Segundo Etereldes, se a interação social aumentar em 10%, diante da taxa de letalidade do Espírito Santo, que é de cerca de 3%, as mortes podem aumentar em 30%. Caso o Espírito Santo chegue a uma taxa de letalidade de 7%, que é a nacional, as mortes podem se elevar em 90%.
Ele informa que os pesquisadores da Sala de Situação irão analisar dados para estudar o impacto das aglomerações no aumento do contágio em diversas localidades do Espírito Santo, possibilitando ações específicas para determinados lugares, como intensificação das ações de conscientização. Os dados serão três, segundo o pesquisador. Um é a partir das denúncias de aglomeração feitas por populares para a Secretaria Estadual de Segurança Pública (Sesp).

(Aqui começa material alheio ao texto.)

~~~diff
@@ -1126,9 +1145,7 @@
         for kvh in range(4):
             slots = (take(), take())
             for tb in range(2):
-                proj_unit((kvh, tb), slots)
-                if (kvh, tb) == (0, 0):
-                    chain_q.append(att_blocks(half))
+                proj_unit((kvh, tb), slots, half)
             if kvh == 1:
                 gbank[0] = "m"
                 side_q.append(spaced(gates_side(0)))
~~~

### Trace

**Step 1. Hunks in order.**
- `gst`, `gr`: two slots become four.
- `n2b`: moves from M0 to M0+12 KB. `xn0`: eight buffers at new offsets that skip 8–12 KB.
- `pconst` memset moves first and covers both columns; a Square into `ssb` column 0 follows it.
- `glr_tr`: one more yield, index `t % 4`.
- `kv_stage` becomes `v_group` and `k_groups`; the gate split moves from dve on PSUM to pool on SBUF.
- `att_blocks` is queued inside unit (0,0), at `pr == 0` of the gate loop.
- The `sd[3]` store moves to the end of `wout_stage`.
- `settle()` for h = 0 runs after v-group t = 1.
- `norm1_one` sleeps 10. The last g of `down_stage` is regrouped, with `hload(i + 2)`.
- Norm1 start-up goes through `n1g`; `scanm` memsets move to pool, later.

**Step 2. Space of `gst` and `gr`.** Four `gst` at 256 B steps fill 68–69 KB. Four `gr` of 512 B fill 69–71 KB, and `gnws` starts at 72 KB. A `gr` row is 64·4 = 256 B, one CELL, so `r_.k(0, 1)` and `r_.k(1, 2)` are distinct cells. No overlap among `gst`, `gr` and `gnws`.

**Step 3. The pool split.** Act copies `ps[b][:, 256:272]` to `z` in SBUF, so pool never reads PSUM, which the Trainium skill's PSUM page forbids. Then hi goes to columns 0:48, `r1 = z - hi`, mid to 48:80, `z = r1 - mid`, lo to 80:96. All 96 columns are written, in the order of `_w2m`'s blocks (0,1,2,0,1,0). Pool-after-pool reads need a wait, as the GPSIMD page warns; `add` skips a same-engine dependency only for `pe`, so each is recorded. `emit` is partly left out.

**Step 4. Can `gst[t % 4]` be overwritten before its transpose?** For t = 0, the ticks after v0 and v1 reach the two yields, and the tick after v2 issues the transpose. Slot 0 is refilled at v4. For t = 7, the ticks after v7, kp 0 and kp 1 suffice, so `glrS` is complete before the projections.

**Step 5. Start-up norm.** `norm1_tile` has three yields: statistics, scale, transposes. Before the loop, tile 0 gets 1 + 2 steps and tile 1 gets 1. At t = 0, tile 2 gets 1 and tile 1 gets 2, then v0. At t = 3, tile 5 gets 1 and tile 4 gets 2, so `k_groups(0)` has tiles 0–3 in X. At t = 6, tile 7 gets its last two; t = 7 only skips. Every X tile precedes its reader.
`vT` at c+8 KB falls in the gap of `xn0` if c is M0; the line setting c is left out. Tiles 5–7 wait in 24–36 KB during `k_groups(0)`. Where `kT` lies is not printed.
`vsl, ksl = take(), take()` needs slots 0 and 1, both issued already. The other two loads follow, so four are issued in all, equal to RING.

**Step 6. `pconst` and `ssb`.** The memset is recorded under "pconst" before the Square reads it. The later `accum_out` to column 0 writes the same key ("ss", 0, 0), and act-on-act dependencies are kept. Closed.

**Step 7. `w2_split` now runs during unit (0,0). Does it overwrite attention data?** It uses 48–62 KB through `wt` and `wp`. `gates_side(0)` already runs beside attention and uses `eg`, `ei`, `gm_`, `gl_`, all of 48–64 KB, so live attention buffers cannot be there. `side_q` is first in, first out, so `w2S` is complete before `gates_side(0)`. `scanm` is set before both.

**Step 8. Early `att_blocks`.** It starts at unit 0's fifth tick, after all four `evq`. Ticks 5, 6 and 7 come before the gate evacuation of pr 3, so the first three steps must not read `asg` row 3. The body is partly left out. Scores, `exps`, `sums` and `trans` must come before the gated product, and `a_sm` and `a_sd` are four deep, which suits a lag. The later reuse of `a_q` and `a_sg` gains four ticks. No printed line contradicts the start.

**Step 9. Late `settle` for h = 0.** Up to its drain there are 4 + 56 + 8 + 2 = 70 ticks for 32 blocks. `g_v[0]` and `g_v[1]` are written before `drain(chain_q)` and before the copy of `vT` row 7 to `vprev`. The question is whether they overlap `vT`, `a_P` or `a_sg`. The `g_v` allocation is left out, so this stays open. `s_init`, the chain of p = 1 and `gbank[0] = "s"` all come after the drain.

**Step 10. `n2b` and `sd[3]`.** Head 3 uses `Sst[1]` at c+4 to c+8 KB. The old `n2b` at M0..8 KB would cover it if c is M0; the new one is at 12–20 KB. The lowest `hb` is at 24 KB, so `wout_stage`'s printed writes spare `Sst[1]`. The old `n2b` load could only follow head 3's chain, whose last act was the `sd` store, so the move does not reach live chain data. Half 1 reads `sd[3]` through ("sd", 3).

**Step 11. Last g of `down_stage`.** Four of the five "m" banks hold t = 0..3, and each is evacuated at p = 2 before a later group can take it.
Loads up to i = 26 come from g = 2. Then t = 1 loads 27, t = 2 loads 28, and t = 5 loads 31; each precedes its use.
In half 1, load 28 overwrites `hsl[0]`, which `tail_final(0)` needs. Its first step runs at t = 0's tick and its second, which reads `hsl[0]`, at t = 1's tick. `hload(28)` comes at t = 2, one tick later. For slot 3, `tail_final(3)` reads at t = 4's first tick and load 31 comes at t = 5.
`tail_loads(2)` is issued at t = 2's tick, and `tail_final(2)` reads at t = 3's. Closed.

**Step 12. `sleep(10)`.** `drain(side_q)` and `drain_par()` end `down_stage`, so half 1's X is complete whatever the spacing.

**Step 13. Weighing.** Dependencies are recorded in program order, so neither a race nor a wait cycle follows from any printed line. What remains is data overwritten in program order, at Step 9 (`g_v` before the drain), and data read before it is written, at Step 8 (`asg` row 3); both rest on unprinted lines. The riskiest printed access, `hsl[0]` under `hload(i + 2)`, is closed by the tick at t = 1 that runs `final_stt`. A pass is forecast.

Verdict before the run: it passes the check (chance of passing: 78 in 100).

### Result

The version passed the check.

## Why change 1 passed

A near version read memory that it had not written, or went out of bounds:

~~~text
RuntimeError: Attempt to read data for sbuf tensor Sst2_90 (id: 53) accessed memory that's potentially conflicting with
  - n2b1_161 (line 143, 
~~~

A segunda fonte de dados é baseada na circulação por aparelho de celular. Para isso, os pesquisadores contarão com auxílio das empresas de telefonia, que irão informar em quais locais houve maior aumento de circulação, desde a pré-pandemia até a atualidade. A terceira fonte de dados é georreferenciamento, ou seja, os locais onde estão concentrados os casos.